Does Trump's shuffling of the Defense Policy Board mean something?

With the election up in the air, Trump decided to remove a number of old-guard members on the Defense Policy Board. Does it matter?

November 28, 2020
By Andrea Widburg

On Friday, news broke that President Trump had removed several members of the Defense Department's civilian Defense Policy Board. This follows hard on the heels of his decision to fire defense secretary Mark Esper. The question is why now? I've heard some interesting, informal theories suggesting that this has to do with those Scytl machines in Germany.
On November 9, President Trump fired Secretary Esper.
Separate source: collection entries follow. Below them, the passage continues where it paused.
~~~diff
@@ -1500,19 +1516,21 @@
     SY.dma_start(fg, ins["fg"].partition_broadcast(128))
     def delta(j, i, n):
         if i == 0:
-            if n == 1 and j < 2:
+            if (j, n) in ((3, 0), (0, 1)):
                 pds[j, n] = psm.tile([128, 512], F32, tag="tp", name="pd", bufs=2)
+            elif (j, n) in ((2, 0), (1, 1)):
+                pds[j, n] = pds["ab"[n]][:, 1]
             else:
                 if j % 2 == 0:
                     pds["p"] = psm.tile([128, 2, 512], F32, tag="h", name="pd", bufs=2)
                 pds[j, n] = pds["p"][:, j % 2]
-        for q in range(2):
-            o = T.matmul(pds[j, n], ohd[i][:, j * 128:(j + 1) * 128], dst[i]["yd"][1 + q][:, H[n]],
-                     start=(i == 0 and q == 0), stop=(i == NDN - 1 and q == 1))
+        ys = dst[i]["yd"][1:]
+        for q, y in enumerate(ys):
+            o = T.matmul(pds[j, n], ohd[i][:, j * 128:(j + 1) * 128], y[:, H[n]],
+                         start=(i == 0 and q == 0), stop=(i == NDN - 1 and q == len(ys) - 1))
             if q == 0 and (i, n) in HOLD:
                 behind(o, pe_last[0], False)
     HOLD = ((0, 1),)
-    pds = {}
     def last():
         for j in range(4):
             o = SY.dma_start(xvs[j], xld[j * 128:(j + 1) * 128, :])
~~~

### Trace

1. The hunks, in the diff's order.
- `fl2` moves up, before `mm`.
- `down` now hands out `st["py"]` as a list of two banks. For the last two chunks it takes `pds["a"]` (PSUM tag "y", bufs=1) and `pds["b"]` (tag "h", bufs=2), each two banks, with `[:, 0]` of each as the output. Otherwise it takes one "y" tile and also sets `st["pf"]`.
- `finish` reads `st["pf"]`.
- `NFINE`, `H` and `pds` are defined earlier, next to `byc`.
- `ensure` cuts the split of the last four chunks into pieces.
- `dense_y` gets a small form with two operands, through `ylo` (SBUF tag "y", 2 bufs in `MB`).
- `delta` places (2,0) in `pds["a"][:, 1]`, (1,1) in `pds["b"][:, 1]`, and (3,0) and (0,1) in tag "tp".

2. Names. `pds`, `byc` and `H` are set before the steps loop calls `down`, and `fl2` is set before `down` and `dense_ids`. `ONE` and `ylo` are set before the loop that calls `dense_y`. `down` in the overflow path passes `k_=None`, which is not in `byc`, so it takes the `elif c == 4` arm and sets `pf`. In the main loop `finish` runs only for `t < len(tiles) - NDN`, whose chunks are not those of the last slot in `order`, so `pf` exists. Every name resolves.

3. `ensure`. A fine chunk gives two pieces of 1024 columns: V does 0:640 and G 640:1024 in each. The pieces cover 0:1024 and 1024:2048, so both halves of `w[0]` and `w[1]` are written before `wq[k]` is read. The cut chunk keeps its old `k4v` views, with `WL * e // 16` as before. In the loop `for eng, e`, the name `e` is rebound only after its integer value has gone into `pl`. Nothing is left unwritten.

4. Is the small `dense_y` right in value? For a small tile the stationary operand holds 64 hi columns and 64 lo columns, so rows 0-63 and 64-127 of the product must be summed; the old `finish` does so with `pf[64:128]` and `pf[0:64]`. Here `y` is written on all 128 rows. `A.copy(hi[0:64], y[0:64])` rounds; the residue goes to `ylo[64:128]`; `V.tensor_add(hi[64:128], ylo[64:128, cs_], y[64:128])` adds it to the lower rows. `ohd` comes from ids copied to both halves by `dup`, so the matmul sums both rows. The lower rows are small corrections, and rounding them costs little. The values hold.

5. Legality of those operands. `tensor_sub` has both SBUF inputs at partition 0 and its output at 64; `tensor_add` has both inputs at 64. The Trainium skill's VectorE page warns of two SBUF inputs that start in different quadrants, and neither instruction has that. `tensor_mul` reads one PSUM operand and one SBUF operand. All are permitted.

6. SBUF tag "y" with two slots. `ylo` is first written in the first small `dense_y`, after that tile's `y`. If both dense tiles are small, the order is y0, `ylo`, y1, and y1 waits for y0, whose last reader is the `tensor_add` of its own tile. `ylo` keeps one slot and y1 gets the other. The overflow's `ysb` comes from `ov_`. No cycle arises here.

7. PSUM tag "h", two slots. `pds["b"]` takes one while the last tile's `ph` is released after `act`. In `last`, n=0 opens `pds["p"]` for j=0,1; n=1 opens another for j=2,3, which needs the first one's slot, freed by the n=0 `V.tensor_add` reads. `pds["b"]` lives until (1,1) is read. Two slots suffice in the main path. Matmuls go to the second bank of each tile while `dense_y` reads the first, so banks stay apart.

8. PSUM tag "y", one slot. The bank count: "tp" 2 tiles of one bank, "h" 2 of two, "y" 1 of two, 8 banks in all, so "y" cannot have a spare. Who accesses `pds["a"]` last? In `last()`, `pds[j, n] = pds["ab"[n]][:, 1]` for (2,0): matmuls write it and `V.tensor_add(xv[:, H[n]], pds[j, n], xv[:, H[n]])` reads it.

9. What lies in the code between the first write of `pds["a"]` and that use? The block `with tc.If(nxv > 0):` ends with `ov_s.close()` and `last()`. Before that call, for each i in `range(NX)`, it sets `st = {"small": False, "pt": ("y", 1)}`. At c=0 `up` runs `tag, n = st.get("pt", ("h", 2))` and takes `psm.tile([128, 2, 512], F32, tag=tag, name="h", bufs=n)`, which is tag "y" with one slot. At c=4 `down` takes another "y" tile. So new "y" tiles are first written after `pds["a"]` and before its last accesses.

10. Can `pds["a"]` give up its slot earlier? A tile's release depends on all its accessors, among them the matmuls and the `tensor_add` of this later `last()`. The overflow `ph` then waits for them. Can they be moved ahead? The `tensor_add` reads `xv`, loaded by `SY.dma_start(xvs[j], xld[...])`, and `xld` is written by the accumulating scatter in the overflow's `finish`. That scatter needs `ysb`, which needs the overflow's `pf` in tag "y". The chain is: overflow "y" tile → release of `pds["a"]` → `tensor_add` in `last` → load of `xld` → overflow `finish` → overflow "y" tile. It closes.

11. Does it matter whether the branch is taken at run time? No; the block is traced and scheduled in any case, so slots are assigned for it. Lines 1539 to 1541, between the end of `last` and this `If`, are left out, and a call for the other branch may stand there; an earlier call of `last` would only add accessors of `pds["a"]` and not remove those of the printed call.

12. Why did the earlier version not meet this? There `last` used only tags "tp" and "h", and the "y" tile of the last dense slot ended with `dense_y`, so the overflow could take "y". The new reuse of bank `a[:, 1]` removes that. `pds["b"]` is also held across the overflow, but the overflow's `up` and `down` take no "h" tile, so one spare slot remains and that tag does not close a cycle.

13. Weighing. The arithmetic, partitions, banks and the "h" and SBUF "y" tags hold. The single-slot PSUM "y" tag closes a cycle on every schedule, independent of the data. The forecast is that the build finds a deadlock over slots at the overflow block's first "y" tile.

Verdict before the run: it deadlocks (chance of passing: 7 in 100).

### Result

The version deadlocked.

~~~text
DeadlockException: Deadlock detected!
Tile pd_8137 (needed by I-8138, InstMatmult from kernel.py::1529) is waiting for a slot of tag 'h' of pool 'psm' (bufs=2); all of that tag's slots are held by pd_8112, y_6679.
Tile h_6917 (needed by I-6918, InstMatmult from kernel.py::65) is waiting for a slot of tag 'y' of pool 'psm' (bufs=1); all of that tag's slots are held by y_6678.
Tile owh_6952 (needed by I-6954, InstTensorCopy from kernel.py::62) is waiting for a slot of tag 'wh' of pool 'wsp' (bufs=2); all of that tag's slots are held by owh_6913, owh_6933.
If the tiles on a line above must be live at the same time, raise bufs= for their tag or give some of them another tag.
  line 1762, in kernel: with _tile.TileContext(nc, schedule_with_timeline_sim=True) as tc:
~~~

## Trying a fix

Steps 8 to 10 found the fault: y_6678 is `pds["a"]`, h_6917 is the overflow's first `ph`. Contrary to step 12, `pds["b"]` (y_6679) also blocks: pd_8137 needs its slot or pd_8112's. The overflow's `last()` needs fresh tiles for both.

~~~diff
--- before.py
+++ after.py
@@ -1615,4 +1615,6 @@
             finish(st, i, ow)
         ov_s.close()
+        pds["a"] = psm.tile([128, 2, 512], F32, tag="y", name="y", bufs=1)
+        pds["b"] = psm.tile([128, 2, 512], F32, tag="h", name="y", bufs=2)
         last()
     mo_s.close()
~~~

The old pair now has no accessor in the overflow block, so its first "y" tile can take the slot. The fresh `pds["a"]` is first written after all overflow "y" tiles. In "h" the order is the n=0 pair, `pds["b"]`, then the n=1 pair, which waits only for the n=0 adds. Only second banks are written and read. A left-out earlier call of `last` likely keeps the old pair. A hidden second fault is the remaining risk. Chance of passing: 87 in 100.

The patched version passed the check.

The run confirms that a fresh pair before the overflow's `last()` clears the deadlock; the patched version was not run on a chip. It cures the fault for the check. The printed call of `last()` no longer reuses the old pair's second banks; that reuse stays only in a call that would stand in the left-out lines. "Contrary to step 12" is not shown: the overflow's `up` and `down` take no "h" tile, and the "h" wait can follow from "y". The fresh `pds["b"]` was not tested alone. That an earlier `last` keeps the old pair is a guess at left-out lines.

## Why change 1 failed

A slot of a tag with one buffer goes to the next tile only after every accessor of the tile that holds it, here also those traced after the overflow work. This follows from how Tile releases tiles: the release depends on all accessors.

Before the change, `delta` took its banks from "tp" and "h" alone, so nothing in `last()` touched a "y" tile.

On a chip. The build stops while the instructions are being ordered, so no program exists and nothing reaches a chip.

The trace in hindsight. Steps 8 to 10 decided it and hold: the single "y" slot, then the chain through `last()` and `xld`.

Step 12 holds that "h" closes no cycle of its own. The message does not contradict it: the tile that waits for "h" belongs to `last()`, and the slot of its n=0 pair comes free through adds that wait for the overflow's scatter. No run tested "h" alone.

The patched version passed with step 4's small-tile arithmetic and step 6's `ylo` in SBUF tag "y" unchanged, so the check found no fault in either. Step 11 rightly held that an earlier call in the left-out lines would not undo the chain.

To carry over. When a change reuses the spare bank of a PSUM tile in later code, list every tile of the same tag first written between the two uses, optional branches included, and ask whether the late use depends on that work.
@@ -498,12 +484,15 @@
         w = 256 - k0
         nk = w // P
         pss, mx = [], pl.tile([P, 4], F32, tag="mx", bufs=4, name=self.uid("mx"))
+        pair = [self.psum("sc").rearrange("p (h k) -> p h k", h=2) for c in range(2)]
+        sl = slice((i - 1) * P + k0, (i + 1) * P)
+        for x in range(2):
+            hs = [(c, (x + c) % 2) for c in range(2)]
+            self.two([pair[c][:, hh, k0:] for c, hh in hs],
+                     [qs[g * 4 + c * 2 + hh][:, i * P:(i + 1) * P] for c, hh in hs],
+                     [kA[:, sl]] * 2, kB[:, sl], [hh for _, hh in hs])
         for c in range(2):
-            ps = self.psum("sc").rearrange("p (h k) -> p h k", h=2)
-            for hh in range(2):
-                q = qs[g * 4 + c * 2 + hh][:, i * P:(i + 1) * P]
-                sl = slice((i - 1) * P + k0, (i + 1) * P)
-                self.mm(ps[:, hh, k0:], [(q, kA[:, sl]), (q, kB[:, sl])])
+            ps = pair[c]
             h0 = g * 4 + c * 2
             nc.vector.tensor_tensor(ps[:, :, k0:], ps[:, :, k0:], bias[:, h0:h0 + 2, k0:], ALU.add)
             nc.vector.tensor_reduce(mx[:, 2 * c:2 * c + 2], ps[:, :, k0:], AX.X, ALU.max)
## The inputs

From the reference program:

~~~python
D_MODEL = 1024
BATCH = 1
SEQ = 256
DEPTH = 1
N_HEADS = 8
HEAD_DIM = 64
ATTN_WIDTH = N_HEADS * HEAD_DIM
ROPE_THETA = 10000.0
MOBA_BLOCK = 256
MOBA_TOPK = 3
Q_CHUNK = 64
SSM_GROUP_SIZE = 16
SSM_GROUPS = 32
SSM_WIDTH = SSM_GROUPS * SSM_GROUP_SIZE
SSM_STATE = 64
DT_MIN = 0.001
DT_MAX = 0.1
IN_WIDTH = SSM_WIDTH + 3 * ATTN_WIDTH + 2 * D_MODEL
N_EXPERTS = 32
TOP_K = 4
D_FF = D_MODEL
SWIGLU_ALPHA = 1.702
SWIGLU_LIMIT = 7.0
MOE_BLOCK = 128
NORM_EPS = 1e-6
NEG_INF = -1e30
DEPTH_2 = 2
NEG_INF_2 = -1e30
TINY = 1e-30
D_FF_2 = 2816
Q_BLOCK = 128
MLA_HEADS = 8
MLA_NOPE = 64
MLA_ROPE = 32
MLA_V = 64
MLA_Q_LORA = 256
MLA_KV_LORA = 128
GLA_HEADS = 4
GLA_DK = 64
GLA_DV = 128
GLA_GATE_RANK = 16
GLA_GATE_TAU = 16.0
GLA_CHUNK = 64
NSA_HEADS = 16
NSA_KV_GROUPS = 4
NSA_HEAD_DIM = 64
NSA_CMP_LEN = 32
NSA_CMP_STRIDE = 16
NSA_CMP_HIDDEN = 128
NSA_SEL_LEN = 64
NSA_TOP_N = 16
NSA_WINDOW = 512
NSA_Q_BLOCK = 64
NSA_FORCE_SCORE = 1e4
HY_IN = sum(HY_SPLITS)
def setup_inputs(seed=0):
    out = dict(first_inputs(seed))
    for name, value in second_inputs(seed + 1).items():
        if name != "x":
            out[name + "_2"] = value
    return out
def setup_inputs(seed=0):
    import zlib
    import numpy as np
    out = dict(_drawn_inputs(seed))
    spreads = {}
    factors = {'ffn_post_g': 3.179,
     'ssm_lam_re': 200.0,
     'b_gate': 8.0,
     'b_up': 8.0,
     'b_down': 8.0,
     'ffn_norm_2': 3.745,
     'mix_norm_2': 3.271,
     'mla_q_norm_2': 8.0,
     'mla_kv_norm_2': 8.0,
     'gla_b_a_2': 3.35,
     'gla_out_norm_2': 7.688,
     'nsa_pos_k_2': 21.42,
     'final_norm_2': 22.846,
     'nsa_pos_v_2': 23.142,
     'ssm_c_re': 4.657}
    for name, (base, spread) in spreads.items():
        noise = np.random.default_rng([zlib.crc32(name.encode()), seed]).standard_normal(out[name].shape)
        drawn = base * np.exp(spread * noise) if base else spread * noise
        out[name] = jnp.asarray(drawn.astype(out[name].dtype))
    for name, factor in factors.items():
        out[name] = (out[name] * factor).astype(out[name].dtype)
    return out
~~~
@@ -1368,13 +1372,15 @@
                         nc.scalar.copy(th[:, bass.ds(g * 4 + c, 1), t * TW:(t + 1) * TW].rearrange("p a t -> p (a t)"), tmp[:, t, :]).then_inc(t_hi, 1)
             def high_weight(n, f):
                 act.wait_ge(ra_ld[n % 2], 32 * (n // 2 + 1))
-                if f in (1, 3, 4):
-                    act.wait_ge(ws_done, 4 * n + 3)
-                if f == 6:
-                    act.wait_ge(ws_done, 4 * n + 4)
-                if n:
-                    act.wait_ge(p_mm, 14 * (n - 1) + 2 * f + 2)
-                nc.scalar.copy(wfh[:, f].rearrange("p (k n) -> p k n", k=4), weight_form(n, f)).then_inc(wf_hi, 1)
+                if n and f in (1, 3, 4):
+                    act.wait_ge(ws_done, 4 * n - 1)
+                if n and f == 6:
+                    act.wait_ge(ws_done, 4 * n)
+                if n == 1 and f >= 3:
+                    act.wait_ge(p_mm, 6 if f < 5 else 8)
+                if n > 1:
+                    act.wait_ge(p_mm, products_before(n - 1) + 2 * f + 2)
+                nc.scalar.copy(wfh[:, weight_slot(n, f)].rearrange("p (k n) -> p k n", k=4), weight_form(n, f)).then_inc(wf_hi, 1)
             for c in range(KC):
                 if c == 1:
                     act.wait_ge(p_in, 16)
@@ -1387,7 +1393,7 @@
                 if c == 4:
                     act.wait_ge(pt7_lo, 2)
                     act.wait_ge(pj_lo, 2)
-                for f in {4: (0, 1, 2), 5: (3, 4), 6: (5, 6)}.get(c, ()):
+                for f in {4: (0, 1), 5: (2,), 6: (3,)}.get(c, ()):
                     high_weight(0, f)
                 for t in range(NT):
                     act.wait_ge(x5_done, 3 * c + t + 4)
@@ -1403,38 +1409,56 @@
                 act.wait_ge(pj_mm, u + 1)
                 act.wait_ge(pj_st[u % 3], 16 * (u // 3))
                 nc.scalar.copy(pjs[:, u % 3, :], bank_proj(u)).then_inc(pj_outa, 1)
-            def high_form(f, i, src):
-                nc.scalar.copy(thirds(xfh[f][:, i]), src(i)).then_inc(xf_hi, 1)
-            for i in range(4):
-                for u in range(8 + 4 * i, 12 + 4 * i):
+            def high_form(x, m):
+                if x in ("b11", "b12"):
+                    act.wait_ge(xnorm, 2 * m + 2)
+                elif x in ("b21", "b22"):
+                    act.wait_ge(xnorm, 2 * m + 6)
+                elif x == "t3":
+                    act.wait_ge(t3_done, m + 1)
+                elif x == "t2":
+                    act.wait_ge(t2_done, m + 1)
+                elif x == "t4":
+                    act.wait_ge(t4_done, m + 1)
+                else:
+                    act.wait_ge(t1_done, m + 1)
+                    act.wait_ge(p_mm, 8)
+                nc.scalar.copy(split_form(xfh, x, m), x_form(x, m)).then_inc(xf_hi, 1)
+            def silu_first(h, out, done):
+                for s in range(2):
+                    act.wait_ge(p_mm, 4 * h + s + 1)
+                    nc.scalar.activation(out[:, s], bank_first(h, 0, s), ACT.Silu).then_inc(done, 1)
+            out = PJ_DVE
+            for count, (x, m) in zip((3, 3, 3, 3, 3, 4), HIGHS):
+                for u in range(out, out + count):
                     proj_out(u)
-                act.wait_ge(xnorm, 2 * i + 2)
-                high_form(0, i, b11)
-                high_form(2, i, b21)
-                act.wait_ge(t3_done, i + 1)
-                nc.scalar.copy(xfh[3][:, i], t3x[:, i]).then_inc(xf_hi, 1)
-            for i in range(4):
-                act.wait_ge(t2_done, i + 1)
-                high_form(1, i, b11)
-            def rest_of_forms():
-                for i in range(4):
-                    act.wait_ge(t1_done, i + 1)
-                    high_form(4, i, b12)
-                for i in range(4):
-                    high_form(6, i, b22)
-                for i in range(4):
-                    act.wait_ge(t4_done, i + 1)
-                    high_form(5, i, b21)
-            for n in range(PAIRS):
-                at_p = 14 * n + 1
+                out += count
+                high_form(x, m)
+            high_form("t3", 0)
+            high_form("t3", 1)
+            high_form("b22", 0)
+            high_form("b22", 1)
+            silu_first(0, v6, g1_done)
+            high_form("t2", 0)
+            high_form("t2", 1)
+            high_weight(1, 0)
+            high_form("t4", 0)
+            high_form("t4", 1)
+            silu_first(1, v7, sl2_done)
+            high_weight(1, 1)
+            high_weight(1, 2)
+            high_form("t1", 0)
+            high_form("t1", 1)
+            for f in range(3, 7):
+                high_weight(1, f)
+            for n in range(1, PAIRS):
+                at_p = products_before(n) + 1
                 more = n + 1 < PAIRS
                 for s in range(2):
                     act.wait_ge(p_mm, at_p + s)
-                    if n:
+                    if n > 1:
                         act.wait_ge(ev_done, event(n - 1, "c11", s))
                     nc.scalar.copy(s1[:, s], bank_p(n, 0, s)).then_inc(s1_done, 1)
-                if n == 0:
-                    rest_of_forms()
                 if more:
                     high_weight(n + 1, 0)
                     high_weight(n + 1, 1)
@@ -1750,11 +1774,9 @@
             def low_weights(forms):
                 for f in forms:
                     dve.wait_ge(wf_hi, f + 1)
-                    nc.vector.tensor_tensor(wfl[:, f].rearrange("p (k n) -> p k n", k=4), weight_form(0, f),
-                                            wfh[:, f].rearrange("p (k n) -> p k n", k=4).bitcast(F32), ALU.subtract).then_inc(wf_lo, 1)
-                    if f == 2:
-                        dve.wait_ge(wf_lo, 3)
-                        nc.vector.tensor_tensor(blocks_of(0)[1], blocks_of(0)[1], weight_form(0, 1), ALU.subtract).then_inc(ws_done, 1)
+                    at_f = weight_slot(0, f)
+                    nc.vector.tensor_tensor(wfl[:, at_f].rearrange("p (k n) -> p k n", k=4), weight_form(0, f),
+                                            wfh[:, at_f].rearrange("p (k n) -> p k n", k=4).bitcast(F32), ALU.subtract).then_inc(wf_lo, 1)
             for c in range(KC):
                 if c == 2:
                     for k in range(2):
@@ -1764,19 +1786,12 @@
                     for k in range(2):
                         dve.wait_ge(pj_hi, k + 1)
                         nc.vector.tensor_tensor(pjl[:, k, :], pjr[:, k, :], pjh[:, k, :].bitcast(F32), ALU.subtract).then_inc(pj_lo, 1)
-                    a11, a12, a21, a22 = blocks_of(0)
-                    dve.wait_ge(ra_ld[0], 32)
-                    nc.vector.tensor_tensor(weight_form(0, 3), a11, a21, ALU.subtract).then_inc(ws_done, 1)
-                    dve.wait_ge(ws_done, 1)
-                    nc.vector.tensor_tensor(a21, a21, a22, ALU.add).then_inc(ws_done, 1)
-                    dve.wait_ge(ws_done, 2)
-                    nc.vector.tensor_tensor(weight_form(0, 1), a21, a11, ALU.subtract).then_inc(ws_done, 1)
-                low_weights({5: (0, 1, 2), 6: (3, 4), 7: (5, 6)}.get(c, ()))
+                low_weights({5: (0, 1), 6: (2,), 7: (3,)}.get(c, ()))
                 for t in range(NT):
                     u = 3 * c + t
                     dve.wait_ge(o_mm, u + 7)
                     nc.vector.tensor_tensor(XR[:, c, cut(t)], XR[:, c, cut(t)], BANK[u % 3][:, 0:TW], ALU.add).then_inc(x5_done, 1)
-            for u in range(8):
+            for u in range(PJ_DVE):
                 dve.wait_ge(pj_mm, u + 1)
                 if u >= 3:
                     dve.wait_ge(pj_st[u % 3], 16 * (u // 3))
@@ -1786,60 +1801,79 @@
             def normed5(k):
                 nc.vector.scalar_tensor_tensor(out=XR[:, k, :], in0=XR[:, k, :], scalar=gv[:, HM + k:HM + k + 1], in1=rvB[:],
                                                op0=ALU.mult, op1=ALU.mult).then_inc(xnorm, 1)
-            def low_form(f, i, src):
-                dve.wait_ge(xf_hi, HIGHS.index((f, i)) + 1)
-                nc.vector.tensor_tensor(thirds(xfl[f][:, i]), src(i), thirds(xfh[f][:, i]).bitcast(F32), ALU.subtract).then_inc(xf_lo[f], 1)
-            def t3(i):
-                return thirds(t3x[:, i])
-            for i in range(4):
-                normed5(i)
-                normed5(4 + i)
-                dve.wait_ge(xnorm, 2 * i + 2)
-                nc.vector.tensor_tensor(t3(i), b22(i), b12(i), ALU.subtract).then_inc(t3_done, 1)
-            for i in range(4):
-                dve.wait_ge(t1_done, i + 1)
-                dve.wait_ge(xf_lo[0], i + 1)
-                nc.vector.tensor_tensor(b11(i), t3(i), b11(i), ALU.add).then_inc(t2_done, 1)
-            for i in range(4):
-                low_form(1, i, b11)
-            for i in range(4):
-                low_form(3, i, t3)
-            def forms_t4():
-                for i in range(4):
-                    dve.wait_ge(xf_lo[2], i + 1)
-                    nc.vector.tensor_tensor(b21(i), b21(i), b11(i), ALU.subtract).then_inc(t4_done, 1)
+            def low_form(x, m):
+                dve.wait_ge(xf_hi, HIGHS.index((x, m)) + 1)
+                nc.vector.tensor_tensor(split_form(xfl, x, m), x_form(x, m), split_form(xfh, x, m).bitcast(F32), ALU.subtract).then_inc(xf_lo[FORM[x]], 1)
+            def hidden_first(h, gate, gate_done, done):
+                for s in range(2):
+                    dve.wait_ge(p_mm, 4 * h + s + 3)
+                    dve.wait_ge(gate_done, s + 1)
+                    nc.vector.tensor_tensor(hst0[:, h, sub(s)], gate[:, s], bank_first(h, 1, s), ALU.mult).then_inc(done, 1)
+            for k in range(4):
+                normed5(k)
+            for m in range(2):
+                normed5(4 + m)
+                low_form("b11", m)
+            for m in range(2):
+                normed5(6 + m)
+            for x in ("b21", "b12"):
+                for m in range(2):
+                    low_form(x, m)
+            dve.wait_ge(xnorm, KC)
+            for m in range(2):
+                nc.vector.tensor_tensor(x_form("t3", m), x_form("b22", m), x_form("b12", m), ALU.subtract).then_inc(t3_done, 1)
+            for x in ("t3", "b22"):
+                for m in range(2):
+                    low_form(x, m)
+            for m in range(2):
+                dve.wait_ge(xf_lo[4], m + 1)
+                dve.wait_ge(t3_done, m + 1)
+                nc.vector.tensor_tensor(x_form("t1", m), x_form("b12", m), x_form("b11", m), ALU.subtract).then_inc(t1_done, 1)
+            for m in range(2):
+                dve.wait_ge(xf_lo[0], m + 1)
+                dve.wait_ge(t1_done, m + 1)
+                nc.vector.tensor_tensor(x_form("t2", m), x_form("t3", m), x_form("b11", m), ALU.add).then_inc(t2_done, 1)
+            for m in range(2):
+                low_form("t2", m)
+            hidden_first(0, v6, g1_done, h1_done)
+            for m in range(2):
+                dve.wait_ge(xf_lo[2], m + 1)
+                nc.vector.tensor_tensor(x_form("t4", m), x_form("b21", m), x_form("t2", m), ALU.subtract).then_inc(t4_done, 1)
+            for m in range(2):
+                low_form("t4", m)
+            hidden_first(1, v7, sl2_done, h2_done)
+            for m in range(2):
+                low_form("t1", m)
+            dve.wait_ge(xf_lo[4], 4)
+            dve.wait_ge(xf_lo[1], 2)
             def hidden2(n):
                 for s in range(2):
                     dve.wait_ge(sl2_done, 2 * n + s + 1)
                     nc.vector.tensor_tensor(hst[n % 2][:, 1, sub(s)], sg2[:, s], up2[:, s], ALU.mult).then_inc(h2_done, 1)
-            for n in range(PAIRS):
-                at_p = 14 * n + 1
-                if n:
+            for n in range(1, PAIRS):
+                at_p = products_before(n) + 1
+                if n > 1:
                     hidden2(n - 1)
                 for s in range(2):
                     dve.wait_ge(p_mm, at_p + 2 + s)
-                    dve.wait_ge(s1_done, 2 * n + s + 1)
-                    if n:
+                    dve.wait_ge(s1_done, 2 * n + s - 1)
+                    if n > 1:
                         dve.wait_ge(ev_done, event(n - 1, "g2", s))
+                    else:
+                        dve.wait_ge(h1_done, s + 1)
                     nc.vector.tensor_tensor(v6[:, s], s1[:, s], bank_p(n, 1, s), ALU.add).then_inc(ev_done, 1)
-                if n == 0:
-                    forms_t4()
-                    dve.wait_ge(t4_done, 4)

In some ways, as Breitbart notes, it was a "long-anticipated move":
The relationship between Trump and Esper soured quickly after Esper preempted the president by declaring he did not support using active-duty forces to restore peace during a summer of violent riots.
Trump had not called for using troops, but had warned he might if the violence continued. However, Esper's preemptive declaration made it more difficult for the president to use the threat of deployment of troops as a deterrent to rioters.
That's a good reason to fire Esper, but the timing is still interesting. After all, if Trump has given up and believes he has only two months left in the White House, it was a fairly pointless move. Alternatively, if he has four years more in the White House, it seems peculiar for him to engage in administrative shuffles when he should be focusing all his energy on challenging the election.
Trump's choice for Esper's replacement — Christopher C. Miller — is also interesting: Miller is a Special Forces guy. Moreover, his appointment coincided with a Pentagon shake-up that has seen Special Forces cease to be subsets of the other branches of the military. As of November 18, they're now on par with them:
"I am here today to announce that I have directed the special operations civilian leadership to report directly to me instead of through the current bureaucratic channels," Miller said during an unannounced visit to Fort Bragg, North Carolina. "This historic step finalizes what Congress has authorized and directed and will put Special Operations Command on par with the military services for the first time."
The top Pentagon civilian official who oversees special operations had previously reported to the undersecretary of defense for policy, said Pentagon spokeswoman Navy Cmdr. Candice Tresch.
The latest military-related shake-up came yesterday, when Trump booted old-guard members of the civilian Defense Policy Board: Henry Kissinger, a realpolitik relic of the 1970s; Madeleine Albright, a Bill Clinton ally; David McCormick, a George W. Bush leftover; Eric Cantor, a RINO; and Rudy de Leon, another Clinton relic. Again, the move comes at a weird time when Trump's status is unclear.
Having said that, the move may make a lot of sense in light of that alleged "military" raid in Germany, although it's unclear if it was on Scytl (as Louie Gohmert said) or on the CIA's headquarters (as other internet rumors allege). For purposes of thinking about Trump's decision-making, I'm going to assume that something happened in Germany that relates to the election.
Scytl denied the raid, but we wouldn't expect anything different. What we also know is that the Army is tight-lipped, with a spokesman saying only that "[t]hese allegations are false." The Army's statement is decidedly ambiguous. It's not clear whether the Army is saying there was no raid or that the Army did not conduct a raid.
And that's where we get to Nick Chase's excellent post, "Listen closely to Sidney Powell…" Nick speculates about Powell's hints that there's a giant struggle taking place in Germany between "good guys" and "bad guys." He wonders if Trump hasn't been tracking election information on those mysterious German servers.
Trump's problem now is the same that it's been for four years: he has to work around a hostile administrative state. The FBI, the CIA, and many in the Pentagon, including old-guard members of the Defense Policy Board, are all against him. That hostility may explain how Special Forces, who are their own unit and who report directly to a Trump loyalist (Christopher Miller), come into the picture.
Trump may have a lot of balls in the air right now. Rudy Giuliani and Jenna Ellis are attacking traditional voter fraud (cemetery votes, faked ballots, etc.). Sidney Powell is attacking both traditional voter fraud and election fraud using computers that were deliberately created to allow for vote manipulation rather than just straightforward vote-counting.
Finally — and this is all speculation — Trump could have a hidden iron in the fire: he might have been using military intelligence, run through Special Forces rather than the porous and disloyal Pentagon, to watch in real time exactly what the Democrats were doing during the election.
If that's the case, it would explain why, at this unexpected, almost irrational time, Trump is suddenly, and in a very focused way, shuffling the Pentagon's deck to remove traitors, leakers, NeverTrumps, and other weak reeds.
Image: U.S. Navy SEALS conducting training with SCAR rifles. Public domain.